También milito para que en otras partes del mundo, incluida Latinoamérica, un diagnóstico rápido, el acceso al tratamiento y un seguimiento de calidad, sea posible.
Durante un tiempo gestioné un grupo en Facebook para conectar con pacientes hispanoparlantes.
Hubo mucha interacción, incluso me contactaron varias personas a mi cuenta personal, una de Cuba, una asociación de Costa Rica, otra paciente de Chile, una de Argentina, dos de Colombia. Todas con historias durísimas de falta de acceso a los medicamentos y larga espera para el trasplante de hígado, la solución extrema en los peores casos de Wilson.
Tres de esos pacientes murieron mientras estábamos en contacto.

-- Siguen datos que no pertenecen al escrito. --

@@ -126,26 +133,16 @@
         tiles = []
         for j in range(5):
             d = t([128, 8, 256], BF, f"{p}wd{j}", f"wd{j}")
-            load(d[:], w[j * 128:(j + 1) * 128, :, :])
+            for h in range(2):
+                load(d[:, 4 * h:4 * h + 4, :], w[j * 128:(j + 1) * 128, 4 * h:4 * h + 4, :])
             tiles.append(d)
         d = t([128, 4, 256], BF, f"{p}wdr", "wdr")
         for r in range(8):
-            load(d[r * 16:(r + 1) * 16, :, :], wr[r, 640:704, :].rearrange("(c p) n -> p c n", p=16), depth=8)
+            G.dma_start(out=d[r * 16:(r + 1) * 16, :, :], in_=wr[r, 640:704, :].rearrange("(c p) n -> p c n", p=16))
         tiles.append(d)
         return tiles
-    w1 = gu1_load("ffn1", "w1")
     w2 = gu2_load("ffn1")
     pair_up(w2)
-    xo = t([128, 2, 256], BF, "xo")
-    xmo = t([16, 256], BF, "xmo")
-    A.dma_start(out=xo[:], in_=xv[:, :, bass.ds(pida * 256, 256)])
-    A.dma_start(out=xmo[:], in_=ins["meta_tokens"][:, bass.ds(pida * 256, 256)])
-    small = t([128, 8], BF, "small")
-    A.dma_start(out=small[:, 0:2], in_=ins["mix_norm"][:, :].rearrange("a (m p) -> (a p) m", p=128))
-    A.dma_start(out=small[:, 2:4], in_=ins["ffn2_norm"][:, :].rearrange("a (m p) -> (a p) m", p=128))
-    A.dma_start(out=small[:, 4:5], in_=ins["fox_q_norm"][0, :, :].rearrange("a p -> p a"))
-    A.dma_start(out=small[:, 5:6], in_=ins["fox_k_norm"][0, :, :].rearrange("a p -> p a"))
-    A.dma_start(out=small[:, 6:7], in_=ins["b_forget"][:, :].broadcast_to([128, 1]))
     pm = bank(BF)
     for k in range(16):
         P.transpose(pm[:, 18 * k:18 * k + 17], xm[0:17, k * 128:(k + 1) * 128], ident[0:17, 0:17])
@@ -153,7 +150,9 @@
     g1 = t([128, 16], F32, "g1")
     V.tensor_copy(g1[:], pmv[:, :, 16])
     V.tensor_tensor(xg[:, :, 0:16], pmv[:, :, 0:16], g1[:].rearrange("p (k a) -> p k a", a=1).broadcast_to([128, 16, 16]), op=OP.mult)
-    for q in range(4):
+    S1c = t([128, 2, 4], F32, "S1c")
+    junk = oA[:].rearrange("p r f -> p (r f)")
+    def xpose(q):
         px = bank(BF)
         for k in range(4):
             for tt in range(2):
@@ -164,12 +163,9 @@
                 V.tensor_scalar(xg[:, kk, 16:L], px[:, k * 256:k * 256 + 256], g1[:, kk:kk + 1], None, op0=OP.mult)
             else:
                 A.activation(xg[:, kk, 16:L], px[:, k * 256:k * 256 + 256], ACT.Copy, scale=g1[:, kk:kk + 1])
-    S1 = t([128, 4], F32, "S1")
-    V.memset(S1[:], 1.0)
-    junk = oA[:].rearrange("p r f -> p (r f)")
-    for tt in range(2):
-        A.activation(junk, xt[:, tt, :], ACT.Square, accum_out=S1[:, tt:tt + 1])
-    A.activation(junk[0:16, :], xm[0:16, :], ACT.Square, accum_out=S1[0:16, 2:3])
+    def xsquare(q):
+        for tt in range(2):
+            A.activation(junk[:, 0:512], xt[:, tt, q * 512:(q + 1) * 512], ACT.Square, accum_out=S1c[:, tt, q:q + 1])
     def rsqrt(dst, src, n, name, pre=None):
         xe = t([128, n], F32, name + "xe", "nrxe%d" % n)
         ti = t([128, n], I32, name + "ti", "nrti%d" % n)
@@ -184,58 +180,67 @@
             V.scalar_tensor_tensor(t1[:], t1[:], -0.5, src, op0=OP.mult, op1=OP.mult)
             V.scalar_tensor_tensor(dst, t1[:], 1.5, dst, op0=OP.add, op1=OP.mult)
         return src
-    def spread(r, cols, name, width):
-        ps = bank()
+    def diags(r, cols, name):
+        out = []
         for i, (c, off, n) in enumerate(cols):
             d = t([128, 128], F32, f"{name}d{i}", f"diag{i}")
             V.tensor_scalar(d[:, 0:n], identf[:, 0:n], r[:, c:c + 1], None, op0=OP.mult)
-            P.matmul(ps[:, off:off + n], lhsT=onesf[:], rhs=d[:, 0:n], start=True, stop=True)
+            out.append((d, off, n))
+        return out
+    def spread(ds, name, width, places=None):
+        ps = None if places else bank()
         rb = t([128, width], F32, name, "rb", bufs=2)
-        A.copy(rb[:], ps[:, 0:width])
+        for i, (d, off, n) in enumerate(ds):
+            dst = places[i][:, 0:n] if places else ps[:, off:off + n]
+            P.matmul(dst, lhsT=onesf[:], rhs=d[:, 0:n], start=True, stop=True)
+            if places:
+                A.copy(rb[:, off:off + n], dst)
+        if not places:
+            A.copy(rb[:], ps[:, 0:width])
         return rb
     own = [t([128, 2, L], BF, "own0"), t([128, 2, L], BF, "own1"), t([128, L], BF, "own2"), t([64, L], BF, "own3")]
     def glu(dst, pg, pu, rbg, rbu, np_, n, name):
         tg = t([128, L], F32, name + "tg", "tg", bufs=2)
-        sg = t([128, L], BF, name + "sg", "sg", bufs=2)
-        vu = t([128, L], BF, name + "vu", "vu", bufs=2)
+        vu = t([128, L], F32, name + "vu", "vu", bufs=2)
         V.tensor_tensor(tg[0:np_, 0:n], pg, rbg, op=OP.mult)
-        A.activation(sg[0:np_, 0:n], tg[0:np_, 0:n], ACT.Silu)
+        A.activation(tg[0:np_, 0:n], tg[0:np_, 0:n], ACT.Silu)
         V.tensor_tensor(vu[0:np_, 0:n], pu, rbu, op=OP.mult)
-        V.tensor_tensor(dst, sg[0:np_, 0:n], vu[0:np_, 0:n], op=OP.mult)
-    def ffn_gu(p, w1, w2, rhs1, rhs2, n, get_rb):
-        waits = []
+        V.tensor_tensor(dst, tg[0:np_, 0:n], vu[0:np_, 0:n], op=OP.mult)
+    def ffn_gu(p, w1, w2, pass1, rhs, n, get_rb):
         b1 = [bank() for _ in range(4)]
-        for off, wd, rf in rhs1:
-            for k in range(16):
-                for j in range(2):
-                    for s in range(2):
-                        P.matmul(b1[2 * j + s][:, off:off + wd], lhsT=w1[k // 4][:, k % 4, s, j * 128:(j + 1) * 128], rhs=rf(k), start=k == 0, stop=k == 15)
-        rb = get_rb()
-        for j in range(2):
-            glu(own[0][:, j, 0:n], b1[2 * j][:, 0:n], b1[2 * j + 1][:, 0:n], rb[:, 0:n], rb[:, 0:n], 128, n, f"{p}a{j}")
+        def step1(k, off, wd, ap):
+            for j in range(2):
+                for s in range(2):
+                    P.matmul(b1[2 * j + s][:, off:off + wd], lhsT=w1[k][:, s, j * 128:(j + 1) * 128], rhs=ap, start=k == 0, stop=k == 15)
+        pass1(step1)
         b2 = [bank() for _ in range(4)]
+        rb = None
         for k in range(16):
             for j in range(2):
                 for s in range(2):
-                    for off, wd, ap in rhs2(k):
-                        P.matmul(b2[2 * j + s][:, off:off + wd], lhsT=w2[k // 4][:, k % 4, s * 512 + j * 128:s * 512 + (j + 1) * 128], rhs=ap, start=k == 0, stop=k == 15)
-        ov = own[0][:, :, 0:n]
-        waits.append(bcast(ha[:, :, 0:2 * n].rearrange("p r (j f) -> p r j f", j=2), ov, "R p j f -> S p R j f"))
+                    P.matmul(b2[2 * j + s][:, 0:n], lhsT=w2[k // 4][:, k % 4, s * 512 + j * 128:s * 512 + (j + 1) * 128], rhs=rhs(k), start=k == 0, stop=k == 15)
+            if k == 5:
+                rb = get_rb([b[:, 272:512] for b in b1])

La experiencia que más me marcó fue una mujer de Perú. Su esposo tenía la enfermedad y falleció a comienzos de la pandemia.
Durante varios meses no tuvieron acceso al medicamento y murió mientras esperaban un trasplante. La acompañé vía messenger durante tres días mientras su esposo agonizaba, con la tristeza de saber que los finales felices de pacientes con Wilson son más raros que la misma enfermedad.